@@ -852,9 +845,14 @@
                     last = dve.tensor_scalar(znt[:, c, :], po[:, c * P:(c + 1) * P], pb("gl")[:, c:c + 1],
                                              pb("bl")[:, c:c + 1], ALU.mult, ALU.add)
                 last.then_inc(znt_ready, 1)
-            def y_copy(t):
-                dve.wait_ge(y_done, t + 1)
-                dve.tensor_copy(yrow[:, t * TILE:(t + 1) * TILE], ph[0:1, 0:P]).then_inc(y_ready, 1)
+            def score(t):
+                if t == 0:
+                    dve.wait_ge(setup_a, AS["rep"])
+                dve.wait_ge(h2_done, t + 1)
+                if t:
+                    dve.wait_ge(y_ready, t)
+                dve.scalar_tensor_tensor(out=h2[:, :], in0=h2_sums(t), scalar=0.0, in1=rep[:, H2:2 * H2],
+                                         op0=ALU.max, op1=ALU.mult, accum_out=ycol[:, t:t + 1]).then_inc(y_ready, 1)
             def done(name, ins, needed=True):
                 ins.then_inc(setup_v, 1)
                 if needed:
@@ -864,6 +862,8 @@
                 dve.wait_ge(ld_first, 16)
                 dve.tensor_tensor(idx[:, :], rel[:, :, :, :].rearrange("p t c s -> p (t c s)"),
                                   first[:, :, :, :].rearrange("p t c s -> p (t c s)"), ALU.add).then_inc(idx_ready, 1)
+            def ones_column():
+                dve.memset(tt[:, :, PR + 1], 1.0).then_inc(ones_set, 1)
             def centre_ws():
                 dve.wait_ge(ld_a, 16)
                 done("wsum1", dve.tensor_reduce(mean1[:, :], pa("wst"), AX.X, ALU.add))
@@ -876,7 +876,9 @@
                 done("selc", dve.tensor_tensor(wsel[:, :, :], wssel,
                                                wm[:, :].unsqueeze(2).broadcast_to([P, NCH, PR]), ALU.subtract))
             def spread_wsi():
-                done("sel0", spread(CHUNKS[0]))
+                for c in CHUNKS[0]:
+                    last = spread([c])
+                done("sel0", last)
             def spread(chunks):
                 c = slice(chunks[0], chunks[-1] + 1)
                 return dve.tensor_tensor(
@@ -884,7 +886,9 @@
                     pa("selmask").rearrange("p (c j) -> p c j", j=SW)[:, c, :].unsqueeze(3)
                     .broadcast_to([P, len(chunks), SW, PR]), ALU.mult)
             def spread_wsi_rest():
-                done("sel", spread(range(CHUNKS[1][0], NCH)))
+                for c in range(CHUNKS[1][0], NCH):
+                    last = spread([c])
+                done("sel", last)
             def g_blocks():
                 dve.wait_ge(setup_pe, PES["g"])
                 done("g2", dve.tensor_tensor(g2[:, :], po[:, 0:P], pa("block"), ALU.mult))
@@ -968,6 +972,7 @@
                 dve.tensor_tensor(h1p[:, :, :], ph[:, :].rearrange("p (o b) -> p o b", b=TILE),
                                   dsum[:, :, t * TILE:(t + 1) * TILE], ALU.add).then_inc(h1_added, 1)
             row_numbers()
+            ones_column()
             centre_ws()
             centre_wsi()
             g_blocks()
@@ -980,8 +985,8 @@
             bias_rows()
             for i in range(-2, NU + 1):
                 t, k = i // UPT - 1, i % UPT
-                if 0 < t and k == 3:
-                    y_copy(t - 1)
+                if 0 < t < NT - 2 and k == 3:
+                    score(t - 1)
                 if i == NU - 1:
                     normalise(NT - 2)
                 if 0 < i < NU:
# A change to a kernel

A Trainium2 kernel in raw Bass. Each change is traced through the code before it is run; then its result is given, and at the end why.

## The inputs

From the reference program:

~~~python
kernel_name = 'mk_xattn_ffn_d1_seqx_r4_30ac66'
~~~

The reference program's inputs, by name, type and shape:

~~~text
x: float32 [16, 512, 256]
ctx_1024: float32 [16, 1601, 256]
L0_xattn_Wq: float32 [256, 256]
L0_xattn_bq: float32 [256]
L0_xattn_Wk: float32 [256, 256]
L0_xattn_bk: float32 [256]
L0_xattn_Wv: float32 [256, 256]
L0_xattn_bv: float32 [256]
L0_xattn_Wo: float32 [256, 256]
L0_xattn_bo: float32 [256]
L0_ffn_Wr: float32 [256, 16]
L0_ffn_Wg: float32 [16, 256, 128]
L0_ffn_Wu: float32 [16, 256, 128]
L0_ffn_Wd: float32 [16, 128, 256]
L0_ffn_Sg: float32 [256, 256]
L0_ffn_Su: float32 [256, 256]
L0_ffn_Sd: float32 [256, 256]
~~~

**WORK TO BE COMPLETED**. From the records above, extract every entry verbatim.

**ANSWER TO THIS EXERCISE**.
@@ -852,9 +845,14 @@
                     last = dve.tensor_scalar(znt[:, c, :], po[:, c * P:(c + 1) * P], pb("gl")[:, c:c + 1],
                                              pb("bl")[:, c:c + 1], ALU.mult, ALU.add)
                 last.then_inc(znt_ready, 1)
-            def y_copy(t):
-                dve.wait_ge(y_done, t + 1)
-                dve.tensor_copy(yrow[:, t * TILE:(t + 1) * TILE], ph[0:1, 0:P]).then_inc(y_ready, 1)
+            def score(t):
+                if t == 0:
+                    dve.wait_ge(setup_a, AS["rep"])
+                dve.wait_ge(h2_done, t + 1)
+                if t:
+                    dve.wait_ge(y_ready, t)
+                dve.scalar_tensor_tensor(out=h2[:, :], in0=h2_sums(t), scalar=0.0, in1=rep[:, H2:2 * H2],
+                                         op0=ALU.max, op1=ALU.mult, accum_out=ycol[:, t:t + 1]).then_inc(y_ready, 1)
             def done(name, ins, needed=True):
                 ins.then_inc(setup_v, 1)
                 if needed:
@@ -864,6 +862,8 @@
                 dve.wait_ge(ld_first, 16)
                 dve.tensor_tensor(idx[:, :], rel[:, :, :, :].rearrange("p t c s -> p (t c s)"),
                                   first[:, :, :, :].rearrange("p t c s -> p (t c s)"), ALU.add).then_inc(idx_ready, 1)
+            def ones_column():
+                dve.memset(tt[:, :, PR + 1], 1.0).then_inc(ones_set, 1)
             def centre_ws():
                 dve.wait_ge(ld_a, 16)
                 done("wsum1", dve.tensor_reduce(mean1[:, :], pa("wst"), AX.X, ALU.add))
@@ -876,7 +876,9 @@
                 done("selc", dve.tensor_tensor(wsel[:, :, :], wssel,
                                                wm[:, :].unsqueeze(2).broadcast_to([P, NCH, PR]), ALU.subtract))
             def spread_wsi():
-                done("sel0", spread(CHUNKS[0]))
+                for c in CHUNKS[0]:
+                    last = spread([c])
+                done("sel0", last)
             def spread(chunks):
                 c = slice(chunks[0], chunks[-1] + 1)
                 return dve.tensor_tensor(
@@ -884,7 +886,9 @@
                     pa("selmask").rearrange("p (c j) -> p c j", j=SW)[:, c, :].unsqueeze(3)
                     .broadcast_to([P, len(chunks), SW, PR]), ALU.mult)
             def spread_wsi_rest():
-                done("sel", spread(range(CHUNKS[1][0], NCH)))
+                for c in range(CHUNKS[1][0], NCH):
+                    last = spread([c])
+                done("sel", last)
             def g_blocks():
                 dve.wait_ge(setup_pe, PES["g"])
                 done("g2", dve.tensor_tensor(g2[:, :], po[:, 0:P], pa("block"), ALU.mult))
@@ -968,6 +972,7 @@
                 dve.tensor_tensor(h1p[:, :, :], ph[:, :].rearrange("p (o b) -> p o b", b=TILE),
                                   dsum[:, :, t * TILE:(t + 1) * TILE], ALU.add).then_inc(h1_added, 1)
             row_numbers()
+            ones_column()
             centre_ws()
             centre_wsi()
             g_blocks()
@@ -980,8 +985,8 @@
             bias_rows()
             for i in range(-2, NU + 1):
                 t, k = i // UPT - 1, i % UPT
-                if 0 < t and k == 3:
-                    y_copy(t - 1)
+                if 0 < t < NT - 2 and k == 3:
+                    score(t - 1)
                 if i == NU - 1:
                     normalise(NT - 2)
                 if 0 < i < NU:
# A change to a kernel

A Trainium2 kernel in raw Bass. Each change is traced through the code before it is run; then its result is given, and at the end why.

## The inputs

From the reference program:

~~~python
kernel_name = 'mk_xattn_ffn_d1_seqx_r4_30ac66'
~~~

The reference program's inputs, by name, type and shape:

~~~text
x: float32 [16, 512, 256]
ctx_1024: float32 [16, 1601, 256]
L0_xattn_Wq: float32 [256, 256]
L0_xattn_bq: float32 [256]
L0_xattn_Wk: float32 [256, 256]
L0_xattn_bk: float32 [256]
L0_xattn_Wv: float32 [256, 256]
L0_xattn_bv: float32 [256]
L0_xattn_Wo: float32 [256, 256]
L0_xattn_bo: float32 [256]
L0_ffn_Wr: float32 [256, 16]
L0_ffn_Wg: float32 [16, 256, 128]
L0_ffn_Wu: float32 [16, 256, 128]
L0_ffn_Wd: float32 [16, 128, 256]
L0_ffn_Sg: float32 [256, 256]
L0_ffn_Su: float32 [256, 256]
L0_ffn_Sd: float32 [256, 256]
~~~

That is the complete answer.